Under the political catharsis that grips the supposedly antiwar Democrats, who could blame the antiwar majority for losing confidence that protesting could achieve anything meaningful? The betrayal of the antiwar movement by Democratic politicians and in particular their leadership is but one more tool by which people can lose faith in the electoral process in American politics. Expecting a march, even of 100,000, to achieve instant results in ridiculous. As a matter of fact, during Vietnam, in one weekend in 1971, over 10,000 people were arrested! (This according to a ex-D.C. cop (subject of my October 17th post) I ran into in Maryland on my way to the 9/15 protest.)

By Vietnam-era standards, attendance of 30-50,000 would be paltry. Because the political system nowadays isn't responsive to the voters--clearly a majority of Americans want us out of Iraq and have elected politicians who've chosen not to extracate us--no crowd would be large enough to influence the way things are going. Given the rally's timing--a Saturday--when politicians weren't in session and most likely weren't even in town, the only way for them to find out about the rally was through the mainstream media, should they happen to arrive on the minute or less of MSM coverage on the rally as they channel-surfed from the comforts of their homes.

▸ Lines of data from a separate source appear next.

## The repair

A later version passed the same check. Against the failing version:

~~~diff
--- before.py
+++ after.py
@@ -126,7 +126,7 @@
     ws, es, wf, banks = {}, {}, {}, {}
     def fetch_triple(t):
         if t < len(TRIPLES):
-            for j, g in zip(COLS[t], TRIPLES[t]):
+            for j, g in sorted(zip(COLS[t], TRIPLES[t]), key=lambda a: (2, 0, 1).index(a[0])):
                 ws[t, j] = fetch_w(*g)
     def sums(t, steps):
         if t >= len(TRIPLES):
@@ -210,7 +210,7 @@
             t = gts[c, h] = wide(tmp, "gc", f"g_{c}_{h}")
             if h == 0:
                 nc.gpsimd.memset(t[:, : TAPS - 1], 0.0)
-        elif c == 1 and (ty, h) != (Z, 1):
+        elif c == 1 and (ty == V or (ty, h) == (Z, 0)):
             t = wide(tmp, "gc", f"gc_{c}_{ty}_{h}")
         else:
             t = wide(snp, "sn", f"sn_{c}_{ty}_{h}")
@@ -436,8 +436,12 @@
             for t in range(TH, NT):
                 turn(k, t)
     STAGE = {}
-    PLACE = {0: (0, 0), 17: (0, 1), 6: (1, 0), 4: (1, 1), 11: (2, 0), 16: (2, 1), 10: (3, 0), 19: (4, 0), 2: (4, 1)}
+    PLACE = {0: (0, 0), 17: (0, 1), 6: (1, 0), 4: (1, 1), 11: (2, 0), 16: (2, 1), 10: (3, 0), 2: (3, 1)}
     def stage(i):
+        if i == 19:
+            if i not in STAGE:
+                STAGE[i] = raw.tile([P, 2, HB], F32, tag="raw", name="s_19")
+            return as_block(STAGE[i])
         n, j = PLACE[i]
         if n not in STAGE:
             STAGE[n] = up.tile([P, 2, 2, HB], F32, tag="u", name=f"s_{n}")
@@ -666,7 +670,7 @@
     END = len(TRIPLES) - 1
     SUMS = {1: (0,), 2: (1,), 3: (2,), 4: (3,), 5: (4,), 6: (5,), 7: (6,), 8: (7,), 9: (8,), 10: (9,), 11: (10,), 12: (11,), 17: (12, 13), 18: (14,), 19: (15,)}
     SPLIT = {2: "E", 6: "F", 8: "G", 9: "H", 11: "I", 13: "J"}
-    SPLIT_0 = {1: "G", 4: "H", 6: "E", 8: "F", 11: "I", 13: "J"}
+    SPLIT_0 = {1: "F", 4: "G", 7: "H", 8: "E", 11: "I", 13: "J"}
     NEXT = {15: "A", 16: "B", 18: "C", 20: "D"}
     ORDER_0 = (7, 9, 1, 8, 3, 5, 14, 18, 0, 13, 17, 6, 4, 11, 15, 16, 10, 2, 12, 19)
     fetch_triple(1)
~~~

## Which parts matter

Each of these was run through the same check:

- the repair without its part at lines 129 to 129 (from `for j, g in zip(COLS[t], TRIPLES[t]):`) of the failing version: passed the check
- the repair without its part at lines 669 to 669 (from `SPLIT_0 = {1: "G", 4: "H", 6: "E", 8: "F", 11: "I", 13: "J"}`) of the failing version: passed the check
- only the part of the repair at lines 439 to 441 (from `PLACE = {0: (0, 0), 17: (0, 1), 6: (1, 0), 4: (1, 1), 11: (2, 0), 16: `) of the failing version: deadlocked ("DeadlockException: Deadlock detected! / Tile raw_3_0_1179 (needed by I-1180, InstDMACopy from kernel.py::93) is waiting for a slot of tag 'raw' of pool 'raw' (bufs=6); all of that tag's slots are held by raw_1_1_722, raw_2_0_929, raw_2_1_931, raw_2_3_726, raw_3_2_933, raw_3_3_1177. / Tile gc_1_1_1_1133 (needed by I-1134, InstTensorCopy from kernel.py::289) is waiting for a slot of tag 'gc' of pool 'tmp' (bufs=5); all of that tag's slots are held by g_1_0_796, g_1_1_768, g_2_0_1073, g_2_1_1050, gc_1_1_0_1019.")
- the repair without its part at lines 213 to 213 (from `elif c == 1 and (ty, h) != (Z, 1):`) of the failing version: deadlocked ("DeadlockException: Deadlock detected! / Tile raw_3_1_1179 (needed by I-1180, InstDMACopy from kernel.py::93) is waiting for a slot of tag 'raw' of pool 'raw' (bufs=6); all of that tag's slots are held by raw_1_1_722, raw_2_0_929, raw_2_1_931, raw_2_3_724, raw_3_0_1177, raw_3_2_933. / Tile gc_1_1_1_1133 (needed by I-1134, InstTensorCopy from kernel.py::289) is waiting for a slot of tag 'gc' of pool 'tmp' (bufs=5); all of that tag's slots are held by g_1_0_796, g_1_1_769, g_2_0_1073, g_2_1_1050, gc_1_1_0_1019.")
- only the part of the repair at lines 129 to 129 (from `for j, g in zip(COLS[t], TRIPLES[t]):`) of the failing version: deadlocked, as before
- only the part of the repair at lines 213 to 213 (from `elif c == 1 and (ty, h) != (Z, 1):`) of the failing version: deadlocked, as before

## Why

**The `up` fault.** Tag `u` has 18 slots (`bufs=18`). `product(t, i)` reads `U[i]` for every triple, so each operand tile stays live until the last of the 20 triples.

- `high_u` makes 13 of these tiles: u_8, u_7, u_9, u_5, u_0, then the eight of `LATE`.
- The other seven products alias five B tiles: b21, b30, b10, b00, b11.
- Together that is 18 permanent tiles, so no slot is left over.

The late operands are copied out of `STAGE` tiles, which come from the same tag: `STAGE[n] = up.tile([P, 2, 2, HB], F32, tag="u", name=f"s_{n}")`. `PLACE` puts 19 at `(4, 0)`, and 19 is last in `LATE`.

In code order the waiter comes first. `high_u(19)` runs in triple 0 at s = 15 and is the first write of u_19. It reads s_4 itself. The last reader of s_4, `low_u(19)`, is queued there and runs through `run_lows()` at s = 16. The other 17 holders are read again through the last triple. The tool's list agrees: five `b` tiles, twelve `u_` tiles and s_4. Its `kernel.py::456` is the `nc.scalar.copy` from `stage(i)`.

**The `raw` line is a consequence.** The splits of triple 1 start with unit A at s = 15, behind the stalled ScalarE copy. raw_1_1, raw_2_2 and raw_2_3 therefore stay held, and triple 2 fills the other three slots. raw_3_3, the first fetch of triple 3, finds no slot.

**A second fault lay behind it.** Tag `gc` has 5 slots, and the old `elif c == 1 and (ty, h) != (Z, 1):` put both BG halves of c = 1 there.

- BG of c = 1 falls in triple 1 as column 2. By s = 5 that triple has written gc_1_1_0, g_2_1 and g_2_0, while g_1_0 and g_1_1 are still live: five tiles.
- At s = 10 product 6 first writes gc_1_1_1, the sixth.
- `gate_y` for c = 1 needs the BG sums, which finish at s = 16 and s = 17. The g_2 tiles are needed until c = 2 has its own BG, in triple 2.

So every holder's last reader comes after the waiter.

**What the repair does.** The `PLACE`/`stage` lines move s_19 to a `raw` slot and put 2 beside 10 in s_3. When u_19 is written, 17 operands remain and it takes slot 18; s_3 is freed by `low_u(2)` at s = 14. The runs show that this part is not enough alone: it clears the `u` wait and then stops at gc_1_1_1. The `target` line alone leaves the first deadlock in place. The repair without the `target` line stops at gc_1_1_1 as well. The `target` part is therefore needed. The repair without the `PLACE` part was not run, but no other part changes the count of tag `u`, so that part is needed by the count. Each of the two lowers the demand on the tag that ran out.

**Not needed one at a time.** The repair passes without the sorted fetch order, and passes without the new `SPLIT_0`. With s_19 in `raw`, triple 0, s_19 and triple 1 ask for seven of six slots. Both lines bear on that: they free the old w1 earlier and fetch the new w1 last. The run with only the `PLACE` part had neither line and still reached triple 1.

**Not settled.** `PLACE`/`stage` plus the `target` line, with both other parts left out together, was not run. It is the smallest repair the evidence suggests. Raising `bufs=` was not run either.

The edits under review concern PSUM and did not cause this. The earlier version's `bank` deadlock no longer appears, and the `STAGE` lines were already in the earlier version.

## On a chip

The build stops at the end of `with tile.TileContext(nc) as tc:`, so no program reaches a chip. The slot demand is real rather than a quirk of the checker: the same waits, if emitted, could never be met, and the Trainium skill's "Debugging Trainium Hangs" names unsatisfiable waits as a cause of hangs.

There is however a backdoor way in that relies predominantly on word-of-mouth. This is the same way people have always discovered what really goes on. None of the politicians in Washington would ever publicly admit that they'd followed coverage of the rally, but the march must have left an impression in the conscience of even the most cynical politician. The march showed just how upset Americans were about the war and that they were actively trying to stop it. Hide as they might from their constituents who undoubtedly composed part of the crowd, politicians had to realize that the antiwar movement would try and hold them accountable for their failure to follow campaign promises and continue to put pressure on them to follow the popular mandate to end the war.

If the protest were completely peaceful, there'd be little justification for police violence and the march might be less attractive as a news item. This doesn't mean, however, that the protest must be violent to influence policymakers; to the contrary, large scale non-violent protest has been shown to be the most effective method of political confrontation. Anarchists yearning for more radical forms of protest might not be pleased with the results. Still, the antiwar movement is growing and its non-violent nature adds to its mainstream appeal.

Yes, larger numbers will mean more of an impact. There will be more protests as these war drag on and the prospects for victory continue to dim. If a draft is instituted though, more violence should be anticipated and the September 15th March might be one of the last of its kind: an orderly confrontation devoid of violence whose arrested participants are processed fairly in the Courts. Unfortunately, though, one protester did end fact end up dying when his pacemaker failed, so there's been at least one casualty in the effort to end the war. Most likely there will be more; far fewer though than will die as the result of the continued occupation.